··· Supplied records
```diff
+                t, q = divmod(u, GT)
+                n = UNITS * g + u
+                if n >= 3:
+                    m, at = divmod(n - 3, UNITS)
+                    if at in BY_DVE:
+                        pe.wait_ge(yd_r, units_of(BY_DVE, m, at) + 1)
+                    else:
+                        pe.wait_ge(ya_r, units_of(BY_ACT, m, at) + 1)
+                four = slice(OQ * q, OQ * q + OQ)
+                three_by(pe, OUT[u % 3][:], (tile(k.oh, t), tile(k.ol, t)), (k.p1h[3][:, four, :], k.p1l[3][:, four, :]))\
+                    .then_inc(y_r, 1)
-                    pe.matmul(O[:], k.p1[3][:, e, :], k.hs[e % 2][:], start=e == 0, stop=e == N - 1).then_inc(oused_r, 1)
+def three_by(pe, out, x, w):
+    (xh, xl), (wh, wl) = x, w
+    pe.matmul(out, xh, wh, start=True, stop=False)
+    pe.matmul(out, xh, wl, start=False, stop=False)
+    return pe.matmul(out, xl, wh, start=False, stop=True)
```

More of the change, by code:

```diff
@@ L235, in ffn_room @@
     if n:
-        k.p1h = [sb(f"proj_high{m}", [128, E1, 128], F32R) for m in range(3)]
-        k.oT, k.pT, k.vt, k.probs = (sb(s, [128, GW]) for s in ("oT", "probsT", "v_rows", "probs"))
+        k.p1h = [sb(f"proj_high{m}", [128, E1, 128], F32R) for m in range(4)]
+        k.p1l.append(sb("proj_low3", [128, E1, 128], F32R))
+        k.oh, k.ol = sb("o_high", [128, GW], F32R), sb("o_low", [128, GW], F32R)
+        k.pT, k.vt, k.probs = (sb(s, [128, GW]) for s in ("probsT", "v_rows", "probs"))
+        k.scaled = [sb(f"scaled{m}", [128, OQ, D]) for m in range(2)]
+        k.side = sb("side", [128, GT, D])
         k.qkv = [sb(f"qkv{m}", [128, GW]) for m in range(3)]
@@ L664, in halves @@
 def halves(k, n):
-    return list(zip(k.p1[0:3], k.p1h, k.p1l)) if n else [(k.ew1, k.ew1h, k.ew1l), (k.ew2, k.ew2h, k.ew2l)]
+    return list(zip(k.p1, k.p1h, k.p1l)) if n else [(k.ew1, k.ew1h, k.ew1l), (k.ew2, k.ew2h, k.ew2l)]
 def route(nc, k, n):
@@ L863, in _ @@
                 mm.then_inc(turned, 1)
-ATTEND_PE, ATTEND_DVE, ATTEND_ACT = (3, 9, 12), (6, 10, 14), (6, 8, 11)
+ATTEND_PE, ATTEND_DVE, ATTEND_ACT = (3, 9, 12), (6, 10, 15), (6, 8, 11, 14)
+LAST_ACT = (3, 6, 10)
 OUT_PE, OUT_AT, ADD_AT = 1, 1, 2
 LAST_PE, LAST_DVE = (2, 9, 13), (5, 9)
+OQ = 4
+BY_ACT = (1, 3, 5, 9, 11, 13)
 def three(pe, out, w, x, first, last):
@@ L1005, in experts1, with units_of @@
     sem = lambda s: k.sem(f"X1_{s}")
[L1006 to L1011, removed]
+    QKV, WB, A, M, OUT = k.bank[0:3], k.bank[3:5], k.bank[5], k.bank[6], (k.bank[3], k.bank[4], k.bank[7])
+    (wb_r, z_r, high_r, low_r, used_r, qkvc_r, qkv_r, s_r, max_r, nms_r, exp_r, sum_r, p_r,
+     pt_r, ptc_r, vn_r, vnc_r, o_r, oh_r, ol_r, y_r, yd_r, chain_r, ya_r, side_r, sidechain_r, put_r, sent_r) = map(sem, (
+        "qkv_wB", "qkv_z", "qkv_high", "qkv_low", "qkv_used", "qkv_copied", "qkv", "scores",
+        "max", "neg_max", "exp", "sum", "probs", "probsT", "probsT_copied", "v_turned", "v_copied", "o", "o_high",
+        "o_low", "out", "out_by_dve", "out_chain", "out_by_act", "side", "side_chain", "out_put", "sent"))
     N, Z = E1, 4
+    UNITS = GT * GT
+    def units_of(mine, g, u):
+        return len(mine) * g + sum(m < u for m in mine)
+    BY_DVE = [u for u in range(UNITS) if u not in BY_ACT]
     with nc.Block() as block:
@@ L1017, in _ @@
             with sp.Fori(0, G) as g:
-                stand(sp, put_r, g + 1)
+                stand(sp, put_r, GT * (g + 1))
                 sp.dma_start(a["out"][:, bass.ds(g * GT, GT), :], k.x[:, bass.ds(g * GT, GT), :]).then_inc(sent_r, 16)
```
······
Task directions
None of the records may be left out; each is to be restated exactly.

Exercise response
```diff
+                t, q = divmod(u, GT)
+                n = UNITS * g + u
+                if n >= 3:
+                    m, at = divmod(n - 3, UNITS)
+                    if at in BY_DVE:
+                        pe.wait_ge(yd_r, units_of(BY_DVE, m, at) + 1)
+                    else:
+                        pe.wait_ge(ya_r, units_of(BY_ACT, m, at) + 1)
+                four = slice(OQ * q, OQ * q + OQ)
+                three_by(pe, OUT[u % 3][:], (tile(k.oh, t), tile(k.ol, t)), (k.p1h[3][:, four, :], k.p1l[3][:, four, :]))\
+                    .then_inc(y_r, 1)
-                    pe.matmul(O[:], k.p1[3][:, e, :], k.hs[e % 2][:], start=e == 0, stop=e == N - 1).then_inc(oused_r, 1)
+def three_by(pe, out, x, w):
+    (xh, xl), (wh, wl) = x, w
+    pe.matmul(out, xh, wh, start=True, stop=False)
+    pe.matmul(out, xh, wl, start=False, stop=False)
+    return pe.matmul(out, xl, wh, start=False, stop=True)
```

More of the change, by code:

```diff
@@ L235, in ffn_room @@
     if n:
-        k.p1h = [sb(f"proj_high{m}", [128, E1, 128], F32R) for m in range(3)]
-        k.oT, k.pT, k.vt, k.probs = (sb(s, [128, GW]) for s in ("oT", "probsT", "v_rows", "probs"))
+        k.p1h = [sb(f"proj_high{m}", [128, E1, 128], F32R) for m in range(4)]
+        k.p1l.append(sb("proj_low3", [128, E1, 128], F32R))
+        k.oh, k.ol = sb("o_high", [128, GW], F32R), sb("o_low", [128, GW], F32R)
+        k.pT, k.vt, k.probs = (sb(s, [128, GW]) for s in ("probsT", "v_rows", "probs"))
+        k.scaled = [sb(f"scaled{m}", [128, OQ, D]) for m in range(2)]
+        k.side = sb("side", [128, GT, D])
         k.qkv = [sb(f"qkv{m}", [128, GW]) for m in range(3)]
@@ L664, in halves @@
 def halves(k, n):
-    return list(zip(k.p1[0:3], k.p1h, k.p1l)) if n else [(k.ew1, k.ew1h, k.ew1l), (k.ew2, k.ew2h, k.ew2l)]
+    return list(zip(k.p1, k.p1h, k.p1l)) if n else [(k.ew1, k.ew1h, k.ew1l), (k.ew2, k.ew2h, k.ew2l)]
 def route(nc, k, n):
@@ L863, in _ @@
                 mm.then_inc(turned, 1)
-ATTEND_PE, ATTEND_DVE, ATTEND_ACT = (3, 9, 12), (6, 10, 14), (6, 8, 11)
+ATTEND_PE, ATTEND_DVE, ATTEND_ACT = (3, 9, 12), (6, 10, 15), (6, 8, 11, 14)
+LAST_ACT = (3, 6, 10)
 OUT_PE, OUT_AT, ADD_AT = 1, 1, 2
 LAST_PE, LAST_DVE = (2, 9, 13), (5, 9)
+OQ = 4
+BY_ACT = (1, 3, 5, 9, 11, 13)
 def three(pe, out, w, x, first, last):
@@ L1005, in experts1, with units_of @@
     sem = lambda s: k.sem(f"X1_{s}")
[L1006 to L1011, removed]
+    QKV, WB, A, M, OUT = k.bank[0:3], k.bank[3:5], k.bank[5], k.bank[6], (k.bank[3], k.bank[4], k.bank[7])
+    (wb_r, z_r, high_r, low_r, used_r, qkvc_r, qkv_r, s_r, max_r, nms_r, exp_r, sum_r, p_r,
+     pt_r, ptc_r, vn_r, vnc_r, o_r, oh_r, ol_r, y_r, yd_r, chain_r, ya_r, side_r, sidechain_r, put_r, sent_r) = map(sem, (
+        "qkv_wB", "qkv_z", "qkv_high", "qkv_low", "qkv_used", "qkv_copied", "qkv", "scores",
+        "max", "neg_max", "exp", "sum", "probs", "probsT", "probsT_copied", "v_turned", "v_copied", "o", "o_high",
+        "o_low", "out", "out_by_dve", "out_chain", "out_by_act", "side", "side_chain", "out_put", "sent"))
     N, Z = E1, 4
+    UNITS = GT * GT
+    def units_of(mine, g, u):
+        return len(mine) * g + sum(m < u for m in mine)
+    BY_DVE = [u for u in range(UNITS) if u not in BY_ACT]
     with nc.Block() as block:
@@ L1017, in _ @@
             with sp.Fori(0, G) as g:
-                stand(sp, put_r, g + 1)
+                stand(sp, put_r, GT * (g + 1))
                 sp.dma_start(a["out"][:, bass.ds(g * GT, GT), :], k.x[:, bass.ds(g * GT, GT), :]).then_inc(sent_r, 16)
```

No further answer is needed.